**EXERCISE INSTRUCTIONS**
Each line in the data holding "tenths" should be listed.

**PROVIDED DATA**
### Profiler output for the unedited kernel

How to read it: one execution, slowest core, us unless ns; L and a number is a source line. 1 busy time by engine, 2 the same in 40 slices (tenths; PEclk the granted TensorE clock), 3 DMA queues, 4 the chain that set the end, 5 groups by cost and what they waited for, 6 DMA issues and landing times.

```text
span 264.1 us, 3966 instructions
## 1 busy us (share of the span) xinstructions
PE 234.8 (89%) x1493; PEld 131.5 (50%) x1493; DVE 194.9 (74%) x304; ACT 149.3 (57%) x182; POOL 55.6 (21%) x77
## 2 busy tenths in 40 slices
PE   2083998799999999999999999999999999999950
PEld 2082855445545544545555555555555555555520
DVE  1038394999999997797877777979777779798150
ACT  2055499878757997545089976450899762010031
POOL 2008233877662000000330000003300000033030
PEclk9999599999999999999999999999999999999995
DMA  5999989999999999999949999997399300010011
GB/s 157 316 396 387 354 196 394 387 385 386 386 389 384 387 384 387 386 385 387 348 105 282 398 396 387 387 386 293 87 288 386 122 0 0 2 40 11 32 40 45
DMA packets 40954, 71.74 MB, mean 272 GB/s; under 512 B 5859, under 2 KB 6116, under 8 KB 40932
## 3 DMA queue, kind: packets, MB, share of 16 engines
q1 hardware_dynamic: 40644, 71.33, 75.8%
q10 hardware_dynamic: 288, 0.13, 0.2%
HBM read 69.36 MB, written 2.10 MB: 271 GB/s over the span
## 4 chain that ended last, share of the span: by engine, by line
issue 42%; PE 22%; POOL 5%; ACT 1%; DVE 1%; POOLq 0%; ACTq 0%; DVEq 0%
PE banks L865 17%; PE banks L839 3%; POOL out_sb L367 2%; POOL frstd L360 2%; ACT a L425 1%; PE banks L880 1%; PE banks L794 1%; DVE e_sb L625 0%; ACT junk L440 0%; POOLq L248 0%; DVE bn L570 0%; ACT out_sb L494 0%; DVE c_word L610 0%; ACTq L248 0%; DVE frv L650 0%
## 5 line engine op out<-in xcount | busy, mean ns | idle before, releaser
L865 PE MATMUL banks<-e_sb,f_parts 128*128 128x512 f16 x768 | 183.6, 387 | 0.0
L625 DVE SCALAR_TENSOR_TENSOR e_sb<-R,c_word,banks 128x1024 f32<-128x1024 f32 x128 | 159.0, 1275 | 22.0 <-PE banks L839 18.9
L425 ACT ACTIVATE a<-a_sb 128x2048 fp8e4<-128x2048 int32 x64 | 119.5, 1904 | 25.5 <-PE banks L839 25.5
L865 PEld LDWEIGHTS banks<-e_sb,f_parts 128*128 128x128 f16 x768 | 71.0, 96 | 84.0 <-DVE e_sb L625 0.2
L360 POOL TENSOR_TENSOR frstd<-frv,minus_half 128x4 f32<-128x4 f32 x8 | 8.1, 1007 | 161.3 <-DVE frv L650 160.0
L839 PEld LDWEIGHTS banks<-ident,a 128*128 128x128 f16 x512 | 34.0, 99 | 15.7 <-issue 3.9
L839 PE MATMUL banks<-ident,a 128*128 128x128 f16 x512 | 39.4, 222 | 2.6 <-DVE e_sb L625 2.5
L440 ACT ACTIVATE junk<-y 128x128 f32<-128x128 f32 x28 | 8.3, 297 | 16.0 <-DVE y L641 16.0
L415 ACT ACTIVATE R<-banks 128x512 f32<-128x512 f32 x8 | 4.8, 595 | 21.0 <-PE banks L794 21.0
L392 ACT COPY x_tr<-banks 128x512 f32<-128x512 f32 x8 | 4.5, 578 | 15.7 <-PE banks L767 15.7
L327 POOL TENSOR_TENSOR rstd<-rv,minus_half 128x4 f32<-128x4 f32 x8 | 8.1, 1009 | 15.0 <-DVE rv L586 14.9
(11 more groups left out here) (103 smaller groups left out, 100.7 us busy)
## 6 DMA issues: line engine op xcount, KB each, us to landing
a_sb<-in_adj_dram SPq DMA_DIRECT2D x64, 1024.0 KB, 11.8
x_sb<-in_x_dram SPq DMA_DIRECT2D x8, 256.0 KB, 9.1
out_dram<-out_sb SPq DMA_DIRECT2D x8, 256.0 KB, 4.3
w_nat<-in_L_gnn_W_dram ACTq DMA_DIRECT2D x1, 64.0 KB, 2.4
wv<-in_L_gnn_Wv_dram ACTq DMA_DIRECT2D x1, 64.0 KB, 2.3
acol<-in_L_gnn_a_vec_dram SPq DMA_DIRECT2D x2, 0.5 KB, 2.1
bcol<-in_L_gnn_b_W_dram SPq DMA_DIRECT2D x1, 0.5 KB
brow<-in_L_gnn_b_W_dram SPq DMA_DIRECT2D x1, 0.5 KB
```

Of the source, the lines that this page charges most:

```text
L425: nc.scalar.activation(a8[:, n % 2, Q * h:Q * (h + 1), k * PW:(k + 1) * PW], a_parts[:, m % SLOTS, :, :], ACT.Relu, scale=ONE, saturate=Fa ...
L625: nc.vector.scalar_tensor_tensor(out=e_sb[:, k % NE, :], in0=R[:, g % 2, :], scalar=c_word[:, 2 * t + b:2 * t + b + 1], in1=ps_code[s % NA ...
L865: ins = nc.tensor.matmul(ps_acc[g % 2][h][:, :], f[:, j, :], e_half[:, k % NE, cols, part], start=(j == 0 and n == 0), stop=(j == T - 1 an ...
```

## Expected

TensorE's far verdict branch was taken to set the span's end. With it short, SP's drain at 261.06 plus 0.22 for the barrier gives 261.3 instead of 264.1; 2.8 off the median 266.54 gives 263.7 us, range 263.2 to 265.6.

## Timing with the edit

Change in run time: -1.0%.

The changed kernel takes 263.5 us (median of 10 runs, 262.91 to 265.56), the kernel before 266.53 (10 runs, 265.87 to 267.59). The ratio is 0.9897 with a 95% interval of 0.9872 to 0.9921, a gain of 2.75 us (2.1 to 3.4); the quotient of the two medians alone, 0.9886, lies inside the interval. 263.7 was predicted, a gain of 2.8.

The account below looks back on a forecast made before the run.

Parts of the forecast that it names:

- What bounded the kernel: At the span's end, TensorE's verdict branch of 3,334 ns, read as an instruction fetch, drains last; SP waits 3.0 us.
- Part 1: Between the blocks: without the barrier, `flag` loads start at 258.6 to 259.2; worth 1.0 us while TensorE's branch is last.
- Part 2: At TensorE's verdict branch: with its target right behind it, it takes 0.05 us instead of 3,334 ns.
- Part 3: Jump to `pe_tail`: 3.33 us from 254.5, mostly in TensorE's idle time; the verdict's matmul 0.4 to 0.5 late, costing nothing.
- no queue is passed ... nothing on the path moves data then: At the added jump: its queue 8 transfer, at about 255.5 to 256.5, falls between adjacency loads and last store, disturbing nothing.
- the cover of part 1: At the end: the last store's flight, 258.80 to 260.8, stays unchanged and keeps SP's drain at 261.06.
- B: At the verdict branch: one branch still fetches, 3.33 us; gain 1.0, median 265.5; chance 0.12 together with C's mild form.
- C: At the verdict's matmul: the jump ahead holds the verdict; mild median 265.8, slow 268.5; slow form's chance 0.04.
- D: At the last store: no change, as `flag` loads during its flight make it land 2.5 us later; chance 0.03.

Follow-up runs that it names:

**EXPECTED ANSWER**
How to read it: one execution, slowest core, us unless ns; L and a number is a source line. 1 busy time by engine, 2 the same in 40 slices (tenths; PEclk the granted TensorE clock), 3 DMA queues, 4 the chain that set the end, 5 groups by cost and what they waited for, 6 DMA issues and landing times.
## 2 busy tenths in 40 slices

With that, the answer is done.